Pimentão awakens us to the observation of his drawings, and his three-dimensional works, but also to the gallery space. Through his pieces, he reminds us of an awareness of the architectural space, and the importance of drawing for its understanding. Even if with that we have to change the position of our body, and turn ourselves upside down. We need it. From being agitated, to maturing aesthetically.
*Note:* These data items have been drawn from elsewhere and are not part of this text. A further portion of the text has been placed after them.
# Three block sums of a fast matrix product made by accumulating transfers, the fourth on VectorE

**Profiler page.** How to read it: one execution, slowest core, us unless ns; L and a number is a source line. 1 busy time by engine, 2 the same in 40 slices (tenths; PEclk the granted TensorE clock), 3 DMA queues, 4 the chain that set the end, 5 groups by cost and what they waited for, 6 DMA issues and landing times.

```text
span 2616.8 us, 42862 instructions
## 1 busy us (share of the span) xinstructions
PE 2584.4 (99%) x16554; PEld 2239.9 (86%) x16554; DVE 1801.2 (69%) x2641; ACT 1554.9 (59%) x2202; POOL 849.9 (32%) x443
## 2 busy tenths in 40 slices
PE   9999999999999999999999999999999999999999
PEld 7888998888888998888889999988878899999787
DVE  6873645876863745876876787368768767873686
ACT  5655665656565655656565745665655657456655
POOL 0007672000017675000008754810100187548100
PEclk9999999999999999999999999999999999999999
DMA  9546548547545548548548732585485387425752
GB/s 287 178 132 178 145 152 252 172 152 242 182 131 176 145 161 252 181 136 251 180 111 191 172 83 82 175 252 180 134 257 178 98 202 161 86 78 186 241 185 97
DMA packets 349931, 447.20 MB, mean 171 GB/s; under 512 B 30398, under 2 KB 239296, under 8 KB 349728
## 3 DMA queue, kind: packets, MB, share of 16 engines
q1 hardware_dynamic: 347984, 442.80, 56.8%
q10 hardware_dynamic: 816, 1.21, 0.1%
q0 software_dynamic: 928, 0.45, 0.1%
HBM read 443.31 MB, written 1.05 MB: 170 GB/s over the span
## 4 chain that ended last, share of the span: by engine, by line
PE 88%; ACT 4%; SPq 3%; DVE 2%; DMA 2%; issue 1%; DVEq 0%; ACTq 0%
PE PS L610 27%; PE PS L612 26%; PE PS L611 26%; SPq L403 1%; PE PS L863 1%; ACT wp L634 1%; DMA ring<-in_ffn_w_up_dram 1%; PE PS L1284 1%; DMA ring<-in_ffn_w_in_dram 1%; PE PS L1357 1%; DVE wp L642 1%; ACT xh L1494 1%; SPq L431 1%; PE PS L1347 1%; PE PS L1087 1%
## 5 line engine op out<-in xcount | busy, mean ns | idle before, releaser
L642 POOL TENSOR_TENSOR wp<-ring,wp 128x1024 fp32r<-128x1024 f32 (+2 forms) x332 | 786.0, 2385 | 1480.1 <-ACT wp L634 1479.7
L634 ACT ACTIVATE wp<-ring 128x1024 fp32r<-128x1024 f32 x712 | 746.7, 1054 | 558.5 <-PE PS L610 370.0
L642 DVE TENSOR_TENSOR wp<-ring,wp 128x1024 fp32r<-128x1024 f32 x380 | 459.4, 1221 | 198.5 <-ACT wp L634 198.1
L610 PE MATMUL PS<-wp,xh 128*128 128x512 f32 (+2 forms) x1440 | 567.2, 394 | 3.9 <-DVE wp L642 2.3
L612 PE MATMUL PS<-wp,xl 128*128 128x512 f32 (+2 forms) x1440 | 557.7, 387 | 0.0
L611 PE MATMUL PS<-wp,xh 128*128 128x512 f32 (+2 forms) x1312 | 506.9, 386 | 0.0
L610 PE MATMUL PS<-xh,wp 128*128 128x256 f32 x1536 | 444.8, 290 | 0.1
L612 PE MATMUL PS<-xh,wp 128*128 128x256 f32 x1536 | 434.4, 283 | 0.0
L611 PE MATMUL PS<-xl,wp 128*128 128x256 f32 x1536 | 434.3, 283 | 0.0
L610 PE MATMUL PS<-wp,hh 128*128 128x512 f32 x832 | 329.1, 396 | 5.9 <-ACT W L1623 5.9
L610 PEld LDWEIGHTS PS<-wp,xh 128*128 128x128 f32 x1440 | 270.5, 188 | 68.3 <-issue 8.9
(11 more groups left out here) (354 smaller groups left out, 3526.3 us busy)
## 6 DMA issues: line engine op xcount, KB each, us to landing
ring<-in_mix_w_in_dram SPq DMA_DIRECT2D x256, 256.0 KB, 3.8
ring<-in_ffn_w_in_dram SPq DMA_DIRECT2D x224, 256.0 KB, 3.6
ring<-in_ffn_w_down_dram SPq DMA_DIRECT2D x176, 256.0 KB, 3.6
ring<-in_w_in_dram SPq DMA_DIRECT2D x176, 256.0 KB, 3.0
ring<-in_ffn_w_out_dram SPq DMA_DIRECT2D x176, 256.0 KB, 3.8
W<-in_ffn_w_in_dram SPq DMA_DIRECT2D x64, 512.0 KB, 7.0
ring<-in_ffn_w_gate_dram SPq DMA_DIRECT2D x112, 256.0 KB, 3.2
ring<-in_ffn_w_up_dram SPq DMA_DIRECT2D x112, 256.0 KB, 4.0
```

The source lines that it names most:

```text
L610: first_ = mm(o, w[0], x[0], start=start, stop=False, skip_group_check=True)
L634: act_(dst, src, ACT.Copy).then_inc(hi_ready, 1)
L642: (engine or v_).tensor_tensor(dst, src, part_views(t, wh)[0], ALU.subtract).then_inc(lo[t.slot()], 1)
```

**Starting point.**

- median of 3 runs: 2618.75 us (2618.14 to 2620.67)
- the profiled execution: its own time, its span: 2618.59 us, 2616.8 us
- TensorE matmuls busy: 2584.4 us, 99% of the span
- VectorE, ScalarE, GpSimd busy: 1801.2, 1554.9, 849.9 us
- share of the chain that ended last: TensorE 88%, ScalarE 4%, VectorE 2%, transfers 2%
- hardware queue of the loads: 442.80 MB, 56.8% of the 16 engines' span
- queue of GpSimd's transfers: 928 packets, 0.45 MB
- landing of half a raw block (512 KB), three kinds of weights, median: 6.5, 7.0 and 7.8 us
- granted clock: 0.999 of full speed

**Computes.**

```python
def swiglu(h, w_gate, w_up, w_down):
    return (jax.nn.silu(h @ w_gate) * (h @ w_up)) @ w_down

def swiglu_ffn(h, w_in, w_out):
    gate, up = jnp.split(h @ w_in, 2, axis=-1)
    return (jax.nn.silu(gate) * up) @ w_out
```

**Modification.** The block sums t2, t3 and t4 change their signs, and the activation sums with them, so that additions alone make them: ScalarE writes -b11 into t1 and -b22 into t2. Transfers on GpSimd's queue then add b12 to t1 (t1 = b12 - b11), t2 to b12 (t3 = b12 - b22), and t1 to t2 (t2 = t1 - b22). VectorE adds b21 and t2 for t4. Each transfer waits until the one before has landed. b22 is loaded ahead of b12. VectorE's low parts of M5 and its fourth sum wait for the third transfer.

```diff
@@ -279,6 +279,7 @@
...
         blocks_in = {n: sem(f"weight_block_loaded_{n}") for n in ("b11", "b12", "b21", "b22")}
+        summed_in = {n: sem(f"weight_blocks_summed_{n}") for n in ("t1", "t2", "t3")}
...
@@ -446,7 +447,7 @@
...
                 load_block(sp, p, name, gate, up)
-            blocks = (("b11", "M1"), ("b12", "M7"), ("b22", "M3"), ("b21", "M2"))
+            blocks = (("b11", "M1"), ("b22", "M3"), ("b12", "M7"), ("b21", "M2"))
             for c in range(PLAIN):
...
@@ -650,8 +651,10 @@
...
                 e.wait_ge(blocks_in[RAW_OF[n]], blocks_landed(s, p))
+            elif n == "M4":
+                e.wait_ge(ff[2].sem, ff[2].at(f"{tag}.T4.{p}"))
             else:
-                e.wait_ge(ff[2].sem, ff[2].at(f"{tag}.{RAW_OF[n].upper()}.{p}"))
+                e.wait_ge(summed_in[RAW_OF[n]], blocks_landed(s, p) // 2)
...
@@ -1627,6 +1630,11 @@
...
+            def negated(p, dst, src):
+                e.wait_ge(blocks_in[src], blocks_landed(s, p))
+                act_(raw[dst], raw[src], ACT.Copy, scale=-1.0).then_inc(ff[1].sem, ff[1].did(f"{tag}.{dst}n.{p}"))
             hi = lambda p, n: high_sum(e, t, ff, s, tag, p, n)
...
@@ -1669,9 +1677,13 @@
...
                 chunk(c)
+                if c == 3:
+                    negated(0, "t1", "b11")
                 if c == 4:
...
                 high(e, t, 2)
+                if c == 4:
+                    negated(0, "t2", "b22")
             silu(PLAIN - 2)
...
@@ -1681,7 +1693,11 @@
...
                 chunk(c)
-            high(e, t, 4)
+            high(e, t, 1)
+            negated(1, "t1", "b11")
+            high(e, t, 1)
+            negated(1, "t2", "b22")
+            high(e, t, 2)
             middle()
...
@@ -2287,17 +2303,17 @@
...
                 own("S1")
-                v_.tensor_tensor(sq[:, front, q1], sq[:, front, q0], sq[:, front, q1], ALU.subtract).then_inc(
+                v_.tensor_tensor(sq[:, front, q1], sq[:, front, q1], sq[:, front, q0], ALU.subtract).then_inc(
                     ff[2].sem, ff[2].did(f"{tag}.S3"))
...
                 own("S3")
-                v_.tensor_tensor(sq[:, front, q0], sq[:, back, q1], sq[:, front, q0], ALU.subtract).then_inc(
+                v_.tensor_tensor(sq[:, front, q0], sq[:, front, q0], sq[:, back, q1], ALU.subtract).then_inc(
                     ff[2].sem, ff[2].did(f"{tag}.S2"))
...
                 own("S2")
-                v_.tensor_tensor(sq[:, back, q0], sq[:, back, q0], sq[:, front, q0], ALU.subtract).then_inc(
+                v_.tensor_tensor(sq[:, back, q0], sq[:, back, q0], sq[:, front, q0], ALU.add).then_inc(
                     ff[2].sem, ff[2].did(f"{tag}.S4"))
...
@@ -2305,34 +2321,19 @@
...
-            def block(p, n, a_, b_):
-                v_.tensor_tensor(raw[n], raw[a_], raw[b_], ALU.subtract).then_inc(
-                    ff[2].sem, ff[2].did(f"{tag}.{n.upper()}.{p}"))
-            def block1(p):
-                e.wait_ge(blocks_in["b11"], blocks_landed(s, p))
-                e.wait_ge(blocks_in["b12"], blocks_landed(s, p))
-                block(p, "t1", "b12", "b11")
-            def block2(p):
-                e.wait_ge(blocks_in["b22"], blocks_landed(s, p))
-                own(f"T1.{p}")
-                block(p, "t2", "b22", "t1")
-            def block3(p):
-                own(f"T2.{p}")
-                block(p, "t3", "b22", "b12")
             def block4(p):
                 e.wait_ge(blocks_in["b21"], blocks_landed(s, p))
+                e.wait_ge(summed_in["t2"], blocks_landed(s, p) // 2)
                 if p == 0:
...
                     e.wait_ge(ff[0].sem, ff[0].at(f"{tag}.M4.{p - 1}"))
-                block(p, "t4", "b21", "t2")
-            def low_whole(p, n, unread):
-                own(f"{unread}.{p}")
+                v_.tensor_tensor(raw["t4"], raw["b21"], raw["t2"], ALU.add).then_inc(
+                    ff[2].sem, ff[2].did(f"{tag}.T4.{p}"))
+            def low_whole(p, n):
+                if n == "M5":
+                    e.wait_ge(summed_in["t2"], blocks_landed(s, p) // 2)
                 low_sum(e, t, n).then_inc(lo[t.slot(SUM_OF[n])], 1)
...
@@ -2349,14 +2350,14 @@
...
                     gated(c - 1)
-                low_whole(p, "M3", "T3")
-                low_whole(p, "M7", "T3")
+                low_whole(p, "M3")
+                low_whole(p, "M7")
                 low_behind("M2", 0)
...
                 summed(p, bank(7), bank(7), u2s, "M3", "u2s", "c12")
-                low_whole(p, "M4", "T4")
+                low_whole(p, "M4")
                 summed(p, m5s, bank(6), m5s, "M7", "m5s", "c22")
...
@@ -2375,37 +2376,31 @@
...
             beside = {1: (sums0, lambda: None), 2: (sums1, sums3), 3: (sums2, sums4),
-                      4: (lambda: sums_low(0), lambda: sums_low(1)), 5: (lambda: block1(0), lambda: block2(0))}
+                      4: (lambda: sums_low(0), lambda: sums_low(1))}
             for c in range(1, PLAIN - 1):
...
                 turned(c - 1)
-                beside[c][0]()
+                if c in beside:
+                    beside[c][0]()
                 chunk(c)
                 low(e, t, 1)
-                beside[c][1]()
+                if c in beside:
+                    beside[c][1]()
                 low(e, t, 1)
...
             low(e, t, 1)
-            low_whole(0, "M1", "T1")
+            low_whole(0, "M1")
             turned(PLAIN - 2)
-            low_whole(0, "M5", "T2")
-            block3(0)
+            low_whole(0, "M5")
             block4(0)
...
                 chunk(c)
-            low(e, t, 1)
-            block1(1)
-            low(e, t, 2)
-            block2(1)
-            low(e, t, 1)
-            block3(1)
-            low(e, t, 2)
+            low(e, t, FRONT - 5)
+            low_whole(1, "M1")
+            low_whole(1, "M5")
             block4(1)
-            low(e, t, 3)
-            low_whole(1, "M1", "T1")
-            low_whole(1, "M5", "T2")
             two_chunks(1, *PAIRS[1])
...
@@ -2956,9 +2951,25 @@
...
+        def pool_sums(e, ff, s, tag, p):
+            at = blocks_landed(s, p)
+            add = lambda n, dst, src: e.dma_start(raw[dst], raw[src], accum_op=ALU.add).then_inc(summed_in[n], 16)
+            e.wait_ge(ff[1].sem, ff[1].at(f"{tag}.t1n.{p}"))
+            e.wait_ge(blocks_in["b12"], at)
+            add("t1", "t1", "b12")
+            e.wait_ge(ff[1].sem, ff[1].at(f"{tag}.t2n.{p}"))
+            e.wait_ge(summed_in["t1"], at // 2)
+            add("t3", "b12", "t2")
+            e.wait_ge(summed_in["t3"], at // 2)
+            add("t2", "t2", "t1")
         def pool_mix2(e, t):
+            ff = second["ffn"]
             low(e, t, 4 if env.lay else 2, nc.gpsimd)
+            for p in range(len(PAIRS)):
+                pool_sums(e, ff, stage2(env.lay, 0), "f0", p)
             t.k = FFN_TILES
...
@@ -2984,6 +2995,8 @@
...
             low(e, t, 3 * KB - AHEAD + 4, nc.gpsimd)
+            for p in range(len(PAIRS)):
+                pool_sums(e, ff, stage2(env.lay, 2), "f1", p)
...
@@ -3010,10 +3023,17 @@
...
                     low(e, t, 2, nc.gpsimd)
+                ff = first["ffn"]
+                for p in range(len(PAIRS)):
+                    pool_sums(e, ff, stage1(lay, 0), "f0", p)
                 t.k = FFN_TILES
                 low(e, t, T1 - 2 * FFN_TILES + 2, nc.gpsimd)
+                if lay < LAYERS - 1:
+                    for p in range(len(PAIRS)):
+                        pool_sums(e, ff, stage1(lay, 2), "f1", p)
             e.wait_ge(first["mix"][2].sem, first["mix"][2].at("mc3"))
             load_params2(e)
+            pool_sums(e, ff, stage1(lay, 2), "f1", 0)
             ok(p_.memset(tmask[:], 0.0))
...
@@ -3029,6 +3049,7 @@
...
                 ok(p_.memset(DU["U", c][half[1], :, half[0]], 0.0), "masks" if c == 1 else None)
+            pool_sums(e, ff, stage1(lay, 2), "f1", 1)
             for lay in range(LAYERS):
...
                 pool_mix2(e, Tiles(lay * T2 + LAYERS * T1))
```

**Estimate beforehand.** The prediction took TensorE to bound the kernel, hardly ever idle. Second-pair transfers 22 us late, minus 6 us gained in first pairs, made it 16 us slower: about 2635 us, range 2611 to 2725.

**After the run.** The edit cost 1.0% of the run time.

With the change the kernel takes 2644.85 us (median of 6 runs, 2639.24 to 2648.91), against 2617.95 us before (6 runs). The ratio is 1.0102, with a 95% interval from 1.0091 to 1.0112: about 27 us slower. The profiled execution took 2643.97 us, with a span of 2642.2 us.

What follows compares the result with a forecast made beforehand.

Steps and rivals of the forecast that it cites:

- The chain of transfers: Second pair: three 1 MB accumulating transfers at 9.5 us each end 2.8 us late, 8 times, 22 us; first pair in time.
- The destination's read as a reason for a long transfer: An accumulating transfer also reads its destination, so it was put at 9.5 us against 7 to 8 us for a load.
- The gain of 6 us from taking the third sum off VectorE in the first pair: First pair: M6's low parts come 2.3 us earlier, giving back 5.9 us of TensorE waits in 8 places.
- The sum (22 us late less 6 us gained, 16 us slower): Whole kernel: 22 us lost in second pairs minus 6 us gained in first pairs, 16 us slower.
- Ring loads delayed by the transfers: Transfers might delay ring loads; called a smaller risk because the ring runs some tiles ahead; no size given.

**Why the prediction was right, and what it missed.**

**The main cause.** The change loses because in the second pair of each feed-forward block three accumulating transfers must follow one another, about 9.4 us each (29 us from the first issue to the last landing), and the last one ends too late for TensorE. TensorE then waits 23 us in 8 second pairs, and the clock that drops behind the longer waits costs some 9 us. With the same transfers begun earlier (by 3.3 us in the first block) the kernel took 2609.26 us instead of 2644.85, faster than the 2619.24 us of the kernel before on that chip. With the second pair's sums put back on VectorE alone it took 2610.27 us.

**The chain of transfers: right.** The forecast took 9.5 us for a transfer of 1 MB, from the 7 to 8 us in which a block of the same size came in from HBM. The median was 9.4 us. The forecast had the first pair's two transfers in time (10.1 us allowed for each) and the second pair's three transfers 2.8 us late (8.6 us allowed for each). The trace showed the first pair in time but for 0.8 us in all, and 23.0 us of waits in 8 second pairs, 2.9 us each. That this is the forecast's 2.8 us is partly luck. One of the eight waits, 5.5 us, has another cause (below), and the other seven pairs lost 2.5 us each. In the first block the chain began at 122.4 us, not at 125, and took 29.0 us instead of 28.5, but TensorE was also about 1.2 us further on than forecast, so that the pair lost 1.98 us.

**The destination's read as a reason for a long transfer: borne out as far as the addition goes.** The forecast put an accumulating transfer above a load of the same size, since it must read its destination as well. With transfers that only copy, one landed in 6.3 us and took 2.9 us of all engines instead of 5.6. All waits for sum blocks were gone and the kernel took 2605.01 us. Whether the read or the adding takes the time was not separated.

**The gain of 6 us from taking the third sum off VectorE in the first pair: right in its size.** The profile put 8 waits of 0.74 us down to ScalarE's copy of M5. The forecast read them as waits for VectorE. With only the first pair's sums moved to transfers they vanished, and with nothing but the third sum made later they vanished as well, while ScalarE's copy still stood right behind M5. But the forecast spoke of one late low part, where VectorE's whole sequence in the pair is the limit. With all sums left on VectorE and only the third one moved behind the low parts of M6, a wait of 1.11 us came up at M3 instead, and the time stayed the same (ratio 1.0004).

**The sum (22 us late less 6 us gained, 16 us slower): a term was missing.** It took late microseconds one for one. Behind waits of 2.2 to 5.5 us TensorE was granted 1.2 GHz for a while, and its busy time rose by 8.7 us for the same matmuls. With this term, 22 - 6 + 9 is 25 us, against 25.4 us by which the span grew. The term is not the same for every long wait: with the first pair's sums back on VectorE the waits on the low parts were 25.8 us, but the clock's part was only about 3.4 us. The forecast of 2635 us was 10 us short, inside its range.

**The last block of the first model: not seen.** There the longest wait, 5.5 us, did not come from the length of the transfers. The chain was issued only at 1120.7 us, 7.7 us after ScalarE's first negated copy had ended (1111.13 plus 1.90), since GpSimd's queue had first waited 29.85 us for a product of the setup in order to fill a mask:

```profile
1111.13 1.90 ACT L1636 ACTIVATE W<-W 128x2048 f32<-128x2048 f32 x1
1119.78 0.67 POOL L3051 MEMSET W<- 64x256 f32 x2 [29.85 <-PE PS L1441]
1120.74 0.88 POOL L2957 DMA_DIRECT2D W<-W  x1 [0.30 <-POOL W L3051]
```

Or at least, as Feyerabend said, “letting go of reason”, to free ourselves from the old belief in science, transporting reality to a more dreamlike state of thought, paraphrasing Dorfles, made possible many times by art.
By tilting my head, and imagining myself walking along the path drawn by the pebbles on the wall, I am creating a totally new horizon, and the two lines in shades of graphite moving over the gallery no longer seem to move from the floor to the ceiling, but rather to assume the property of an element that covers us, that becomes a shelter, a ceiling, or a body in motion that travels through the skies.
Pimentão’s sculptural pieces come from drawing, but they are also elements that generate the drawing itself in space.
The artist offers us new perspectives, as if he were inducing us to leave our own comfort zone. A new look at the exhibition space, at our addicted behaviour towards the work and the gallery. In the same way that a child receives a totally new toy, and is forced to turn it over until he discovers/invents its form and function. We are awakened by the discovery and feeling that our gaze, our way of seeing, must be shaken, put to a test. It must stay alive so as not to stagnate in half a dozen phrases and certainties about aesthetic and conceptual principles.
It is in the pebbles on the wall that the search for the spontaneous appears to be seen, at the same time that an internal scheme of the drawing seems to impose itself, showing, from the inside out, the drawing as the manifestation of an idea, a concept, or a thought.
The reference to drawing, and drawing as a record of memory, is imperatively presented in the drawings of white circles, on a graphite background. In them, the stain is used, as a defining element of form, as a modelling element of light, as a witness to the movement of the hand on the surface of the sheet, and, in a broader sense, as an operational element of the drawing, as a discipline, as a non-existent verbal condition. It is in the point, in the line and in the stain, in general, that the code of the drawing is defined. Any of the pebbles that are fixed on the wall, although three-dimensional, allude to the modelling of light, like a hand on paper. The artist moulds the form with his own hands. In these three-dimensional counterparts, they are covered by graphite. The artist seems to be interested in the real materials that are used in the discipline of drawing. Give them prominent places. Suggesting the dialogue they can establish with the artist, by offering their own authority, resistance or surrender, (their material reality), through their material property.
Por Completar by Diogo Pimentão is on view at the Main Gallery of Casa da Cerca – Centro de Arte Contemporânea until September 11th.